The caveat worth flagging is token consumption. GLM-5.2 generates roughly 43,000 output tokens per Intelligence Index task, 37,000 of which are internal reasoning chain. Comparable open-weights models run at roughly half that figure. At Z.ai’s first-party pricing of $4.40 per million output tokens, the extended thinking overhead adds real cost: Artificial Analysis estimates the per-task expense at $0.46, compared to $0.18–$0.31 for competitive models. For interactive work where you need the model’s full capability on a hard problem, this is acceptable. For high-volume agentic pipelines, the math changes fast.

This token-heaviness is a pattern in reasoning-focused models — the chain of thought is doing genuine work — but GLM-5.2 is notably more pronounced about it than its current open-weights peers. It is the most capable text-only open-weights model available right now, and it costs correspondingly more to run.

The clean MIT license is worth emphasizing in the current context. Earlier this month, MiniMax M3 launched with “open-weight” branding that came with meaningful usage constraints. GLM-5.2’s MIT release carries none of those asterisks. For teams evaluating whether to build against open weights or pay for closed API access, the licensing clarity matters as much as the capability numbers.

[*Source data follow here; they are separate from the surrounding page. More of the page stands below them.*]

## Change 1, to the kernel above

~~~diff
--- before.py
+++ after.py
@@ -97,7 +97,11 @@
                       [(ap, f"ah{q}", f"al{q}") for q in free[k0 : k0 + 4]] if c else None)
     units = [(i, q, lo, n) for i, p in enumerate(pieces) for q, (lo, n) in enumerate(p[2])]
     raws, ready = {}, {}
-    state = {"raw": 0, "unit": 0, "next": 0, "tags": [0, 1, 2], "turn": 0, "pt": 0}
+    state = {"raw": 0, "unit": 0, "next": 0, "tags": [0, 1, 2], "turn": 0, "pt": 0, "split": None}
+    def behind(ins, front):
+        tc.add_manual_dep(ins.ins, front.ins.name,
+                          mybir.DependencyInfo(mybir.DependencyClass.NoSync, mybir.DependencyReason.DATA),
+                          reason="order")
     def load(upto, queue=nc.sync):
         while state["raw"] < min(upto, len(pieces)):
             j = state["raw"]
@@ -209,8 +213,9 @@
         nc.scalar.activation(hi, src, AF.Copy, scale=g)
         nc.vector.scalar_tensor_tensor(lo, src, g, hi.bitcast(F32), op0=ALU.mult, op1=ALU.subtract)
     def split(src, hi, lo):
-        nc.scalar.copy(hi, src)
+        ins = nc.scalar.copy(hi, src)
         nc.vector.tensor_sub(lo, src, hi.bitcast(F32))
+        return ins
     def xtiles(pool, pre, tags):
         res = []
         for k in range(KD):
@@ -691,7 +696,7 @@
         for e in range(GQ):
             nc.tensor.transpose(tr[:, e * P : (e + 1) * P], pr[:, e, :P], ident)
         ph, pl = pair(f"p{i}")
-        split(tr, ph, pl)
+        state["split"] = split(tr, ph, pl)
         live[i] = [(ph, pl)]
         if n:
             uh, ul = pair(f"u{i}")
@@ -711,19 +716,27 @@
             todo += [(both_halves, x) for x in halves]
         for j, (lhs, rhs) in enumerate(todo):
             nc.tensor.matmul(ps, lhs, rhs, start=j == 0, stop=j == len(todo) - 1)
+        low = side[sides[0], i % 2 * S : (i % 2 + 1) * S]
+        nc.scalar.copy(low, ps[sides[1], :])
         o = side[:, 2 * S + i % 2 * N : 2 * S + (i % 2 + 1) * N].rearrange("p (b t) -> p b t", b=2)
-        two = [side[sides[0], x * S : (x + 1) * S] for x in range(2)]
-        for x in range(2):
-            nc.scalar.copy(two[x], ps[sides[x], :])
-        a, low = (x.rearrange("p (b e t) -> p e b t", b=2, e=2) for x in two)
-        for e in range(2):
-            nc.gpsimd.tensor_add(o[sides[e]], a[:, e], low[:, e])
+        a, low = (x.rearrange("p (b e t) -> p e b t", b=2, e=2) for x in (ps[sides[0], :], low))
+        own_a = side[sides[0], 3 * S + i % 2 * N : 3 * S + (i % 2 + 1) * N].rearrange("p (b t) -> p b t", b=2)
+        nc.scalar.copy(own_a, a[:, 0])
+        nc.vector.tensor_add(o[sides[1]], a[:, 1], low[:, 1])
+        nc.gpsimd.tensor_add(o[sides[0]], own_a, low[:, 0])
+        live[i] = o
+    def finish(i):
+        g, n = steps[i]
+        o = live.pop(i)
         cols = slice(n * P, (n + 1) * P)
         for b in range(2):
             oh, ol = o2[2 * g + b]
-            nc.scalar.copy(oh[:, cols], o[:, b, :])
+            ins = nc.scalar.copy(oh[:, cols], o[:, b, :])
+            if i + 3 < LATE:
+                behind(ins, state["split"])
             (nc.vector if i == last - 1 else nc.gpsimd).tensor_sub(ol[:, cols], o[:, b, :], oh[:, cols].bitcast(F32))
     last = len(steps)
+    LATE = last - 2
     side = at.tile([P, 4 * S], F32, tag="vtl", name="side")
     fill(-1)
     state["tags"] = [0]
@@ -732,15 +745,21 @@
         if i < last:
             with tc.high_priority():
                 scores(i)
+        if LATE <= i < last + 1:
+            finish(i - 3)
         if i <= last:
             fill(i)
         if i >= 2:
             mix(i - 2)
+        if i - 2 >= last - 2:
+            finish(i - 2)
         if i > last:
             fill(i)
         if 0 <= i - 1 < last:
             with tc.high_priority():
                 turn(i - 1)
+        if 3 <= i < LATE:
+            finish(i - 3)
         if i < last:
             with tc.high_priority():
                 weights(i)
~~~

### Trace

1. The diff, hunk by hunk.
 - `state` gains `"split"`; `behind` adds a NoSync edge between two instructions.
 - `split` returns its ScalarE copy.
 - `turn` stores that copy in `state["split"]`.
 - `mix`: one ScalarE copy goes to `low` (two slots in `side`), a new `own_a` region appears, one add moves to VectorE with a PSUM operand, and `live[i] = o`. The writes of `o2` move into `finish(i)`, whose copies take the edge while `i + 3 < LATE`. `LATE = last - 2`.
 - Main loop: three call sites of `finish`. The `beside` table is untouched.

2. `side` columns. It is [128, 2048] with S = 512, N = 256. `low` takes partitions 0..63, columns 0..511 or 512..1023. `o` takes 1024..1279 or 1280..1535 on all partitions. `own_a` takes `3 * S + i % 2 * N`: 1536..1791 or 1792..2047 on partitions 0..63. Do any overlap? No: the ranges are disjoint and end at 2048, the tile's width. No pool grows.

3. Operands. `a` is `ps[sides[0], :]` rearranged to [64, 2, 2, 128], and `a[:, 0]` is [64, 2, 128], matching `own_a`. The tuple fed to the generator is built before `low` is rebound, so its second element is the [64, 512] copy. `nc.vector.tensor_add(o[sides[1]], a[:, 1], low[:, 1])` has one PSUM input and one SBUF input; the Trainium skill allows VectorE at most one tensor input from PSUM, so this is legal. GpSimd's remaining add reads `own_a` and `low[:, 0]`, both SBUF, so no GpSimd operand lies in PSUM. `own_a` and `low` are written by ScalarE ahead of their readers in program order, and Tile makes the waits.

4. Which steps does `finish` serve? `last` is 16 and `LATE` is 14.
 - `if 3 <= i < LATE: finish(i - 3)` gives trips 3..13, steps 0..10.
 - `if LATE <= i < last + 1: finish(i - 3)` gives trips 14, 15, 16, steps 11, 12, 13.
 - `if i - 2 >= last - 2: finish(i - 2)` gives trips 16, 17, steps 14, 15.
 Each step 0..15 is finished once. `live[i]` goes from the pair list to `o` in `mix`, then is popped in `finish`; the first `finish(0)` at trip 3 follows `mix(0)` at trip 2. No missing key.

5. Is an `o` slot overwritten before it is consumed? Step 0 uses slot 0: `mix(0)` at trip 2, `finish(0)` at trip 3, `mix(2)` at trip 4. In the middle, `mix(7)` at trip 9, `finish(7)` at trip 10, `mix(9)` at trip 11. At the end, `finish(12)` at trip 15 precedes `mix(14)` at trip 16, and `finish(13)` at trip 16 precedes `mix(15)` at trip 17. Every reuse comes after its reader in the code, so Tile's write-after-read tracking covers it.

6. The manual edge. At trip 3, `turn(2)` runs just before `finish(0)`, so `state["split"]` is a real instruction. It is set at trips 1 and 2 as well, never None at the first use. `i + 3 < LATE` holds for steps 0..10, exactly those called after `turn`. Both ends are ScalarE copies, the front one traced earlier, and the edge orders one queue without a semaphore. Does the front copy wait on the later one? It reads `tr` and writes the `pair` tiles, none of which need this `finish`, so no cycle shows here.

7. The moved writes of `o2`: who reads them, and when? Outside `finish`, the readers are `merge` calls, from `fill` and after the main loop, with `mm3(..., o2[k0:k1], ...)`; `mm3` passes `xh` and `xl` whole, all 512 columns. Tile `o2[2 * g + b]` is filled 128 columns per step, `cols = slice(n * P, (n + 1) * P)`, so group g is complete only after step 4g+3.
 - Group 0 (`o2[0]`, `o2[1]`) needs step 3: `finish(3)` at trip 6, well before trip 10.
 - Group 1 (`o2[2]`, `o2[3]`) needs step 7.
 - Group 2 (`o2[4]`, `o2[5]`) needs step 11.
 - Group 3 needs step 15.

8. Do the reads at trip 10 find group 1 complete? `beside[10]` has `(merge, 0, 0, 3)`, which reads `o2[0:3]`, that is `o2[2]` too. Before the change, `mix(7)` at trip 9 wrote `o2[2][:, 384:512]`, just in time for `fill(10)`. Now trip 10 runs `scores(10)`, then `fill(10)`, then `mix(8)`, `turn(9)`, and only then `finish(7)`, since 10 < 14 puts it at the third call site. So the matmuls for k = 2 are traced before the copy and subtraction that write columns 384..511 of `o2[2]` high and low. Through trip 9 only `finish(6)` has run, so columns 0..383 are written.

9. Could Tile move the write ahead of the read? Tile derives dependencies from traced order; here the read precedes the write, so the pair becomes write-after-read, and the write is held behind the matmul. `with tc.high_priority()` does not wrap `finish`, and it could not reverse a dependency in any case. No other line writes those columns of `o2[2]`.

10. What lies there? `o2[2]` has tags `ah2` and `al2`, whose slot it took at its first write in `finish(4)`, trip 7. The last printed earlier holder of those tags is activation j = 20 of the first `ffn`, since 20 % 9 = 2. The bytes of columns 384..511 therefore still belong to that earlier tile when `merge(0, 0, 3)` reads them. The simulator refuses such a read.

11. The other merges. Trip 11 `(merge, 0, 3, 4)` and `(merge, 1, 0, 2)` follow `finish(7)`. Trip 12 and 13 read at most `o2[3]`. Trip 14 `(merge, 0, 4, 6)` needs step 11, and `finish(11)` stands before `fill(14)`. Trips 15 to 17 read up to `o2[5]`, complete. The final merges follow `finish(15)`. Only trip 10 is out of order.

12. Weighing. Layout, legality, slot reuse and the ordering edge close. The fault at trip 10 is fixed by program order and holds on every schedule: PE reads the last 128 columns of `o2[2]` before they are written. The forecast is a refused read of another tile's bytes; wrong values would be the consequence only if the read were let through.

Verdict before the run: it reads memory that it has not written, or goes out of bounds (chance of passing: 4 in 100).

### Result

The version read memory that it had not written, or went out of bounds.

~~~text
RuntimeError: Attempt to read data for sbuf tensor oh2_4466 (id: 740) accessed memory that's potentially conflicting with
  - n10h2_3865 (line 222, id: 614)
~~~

The open-weights coding model space in mid-2026 is genuinely competitive — Kimi K2.7-Code shipped last week with full benchmark disclosure at launch, MiniMax M3 arrived with a 1M context and sparse attention story of its own. Multiple models from multiple geographies, different cost/capability trade-offs, real benchmark disclosure becoming the norm rather than the exception. GLM-5.2 has earned the top spot on the leaderboard. The question is whether 2.9× compute efficiency at long context translates to applications that actually need a million-token window, or whether the token overhead means most users are better served by a faster, cheaper model for 90% of tasks.